Data Preparation with SageMaker Data Wrangler (Part 5)

aws

sagemaker

A detailed guide on AWS SageMaker Data Wrangler to prepare data for machine learning models. This is a five parts series where we will prepare, import, explore, process, and export data using AWS Data Wrangler. You are reading Part 5:Export data for ML training.

Published

May 26, 2022

Enviornment

This notebook is prepared with Amazon SageMaker Studio using Python 3 (Data Science) Kernel and ml.t3.medium instance.

About

This is a detailed guide on using AWS SageMaker Data Wrangler service to prepare data for machine learning models. SageMaker Data Wrangler is a multipurpose tool with which you can * import data from multiple sources * explore data with visualizations * apply transformations * export data for ml training

This guide is divided into five parts * Part 1: Prepare synthetic data and place it on multiple sources * Part 2: Import data from multiple sources using Data Wrangler * Part 3: Explore data with Data Wrangler visualizations * Part 4: Preprocess data using Data Wrangler * Part 5: Export data for ML training (You are here)

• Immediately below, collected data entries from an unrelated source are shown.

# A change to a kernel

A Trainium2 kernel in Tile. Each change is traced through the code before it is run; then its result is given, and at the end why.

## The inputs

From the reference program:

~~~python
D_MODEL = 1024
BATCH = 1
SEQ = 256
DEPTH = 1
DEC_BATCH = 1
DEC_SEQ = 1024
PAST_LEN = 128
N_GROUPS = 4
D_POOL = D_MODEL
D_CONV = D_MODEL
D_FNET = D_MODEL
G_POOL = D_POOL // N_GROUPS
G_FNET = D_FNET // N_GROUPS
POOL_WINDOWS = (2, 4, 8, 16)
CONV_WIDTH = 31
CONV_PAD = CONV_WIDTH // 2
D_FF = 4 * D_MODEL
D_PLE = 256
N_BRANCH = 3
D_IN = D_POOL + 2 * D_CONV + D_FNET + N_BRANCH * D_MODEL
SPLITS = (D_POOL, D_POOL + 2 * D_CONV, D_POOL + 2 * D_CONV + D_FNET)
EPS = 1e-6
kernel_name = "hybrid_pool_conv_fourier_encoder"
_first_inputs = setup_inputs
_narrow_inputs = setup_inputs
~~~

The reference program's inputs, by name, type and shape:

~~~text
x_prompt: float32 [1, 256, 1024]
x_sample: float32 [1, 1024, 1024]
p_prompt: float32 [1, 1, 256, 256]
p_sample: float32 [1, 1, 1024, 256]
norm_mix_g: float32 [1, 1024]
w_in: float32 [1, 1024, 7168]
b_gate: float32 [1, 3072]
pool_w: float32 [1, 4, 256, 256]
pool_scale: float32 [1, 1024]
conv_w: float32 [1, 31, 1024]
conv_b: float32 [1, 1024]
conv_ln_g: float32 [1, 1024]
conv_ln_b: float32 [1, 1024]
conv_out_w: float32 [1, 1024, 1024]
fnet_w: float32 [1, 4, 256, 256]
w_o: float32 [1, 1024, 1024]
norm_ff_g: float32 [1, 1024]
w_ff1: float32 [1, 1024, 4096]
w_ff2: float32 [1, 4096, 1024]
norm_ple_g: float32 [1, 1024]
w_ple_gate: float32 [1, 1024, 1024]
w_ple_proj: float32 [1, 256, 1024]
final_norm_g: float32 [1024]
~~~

Part 5: Export data for ML training

It is important to note that the transformations we have used are not applied to the data yet. These transformations need to be executed to get the final transformed data. When we export Data Wrangler flow it generates the code that when executed will perform the data transformations. Data Wrangler supports four export methods: Save to S3, Pipeline, Python Code, and Feature Store. In this post, we will see how to export data to S3 as this is the most common use case.

Open the customer-churn-p4.flow file from part-4. On the last step click the plus sign and select Export to > Amazon S3 (via Jupyter Notebook)

Sagemaker Data Wrangler will auto-generate a Jupyter notebook that will contain all the required code to transform and put data on the S3 bucket.

You may review the code and make any changes otherwise run it as it is till point (Optional)Next Steps. This is the first time SageMaker will process the data and place the output on S3 bucket. SageMaker may take a couple of minutes to execute all the cells. It is important to note that this notebook will initiate a container running on a separate machine to do all the processing. The machine specs are defined in the notebook as

# Processing Job Instance count and instance type.
instance_count = 2
instance_type = "ml.m5.4xlarge"

Once execution is complete you see the output message containing the S3 bucket location where the final output is stored.

The optional part of this notebook also contains code to generate xgboost model on the transformed data. To execute these steps make the following changes in the notebook.

Change the flag to run the optional steps.

run_optional_steps = True

Next, update the xgboost hyperparameters to train a binary classification model (customer churn or not?).

hyperparameters = {
    "max_depth":"5",
    "objective": "binary:logistic",
    "num_round": "10",
}

Execute the optional steps. Again note that these steps will initiate a container running on a separate machine (“ml.m5.2xlarge”) to do the training work. The training job will take a few minutes to complete and once it is done trained model will be available on the S3 bucket for inference use. This autogenerated notebook customer-churn-p4.ipynb is available on GitHub here.

Summary

In this last post of the series, we used SageMaker Data Wrangler to auto-generate code to preprocess the data and store the final output on S3 bucket. We also used the same notebook to train an xgboost model on the processed data.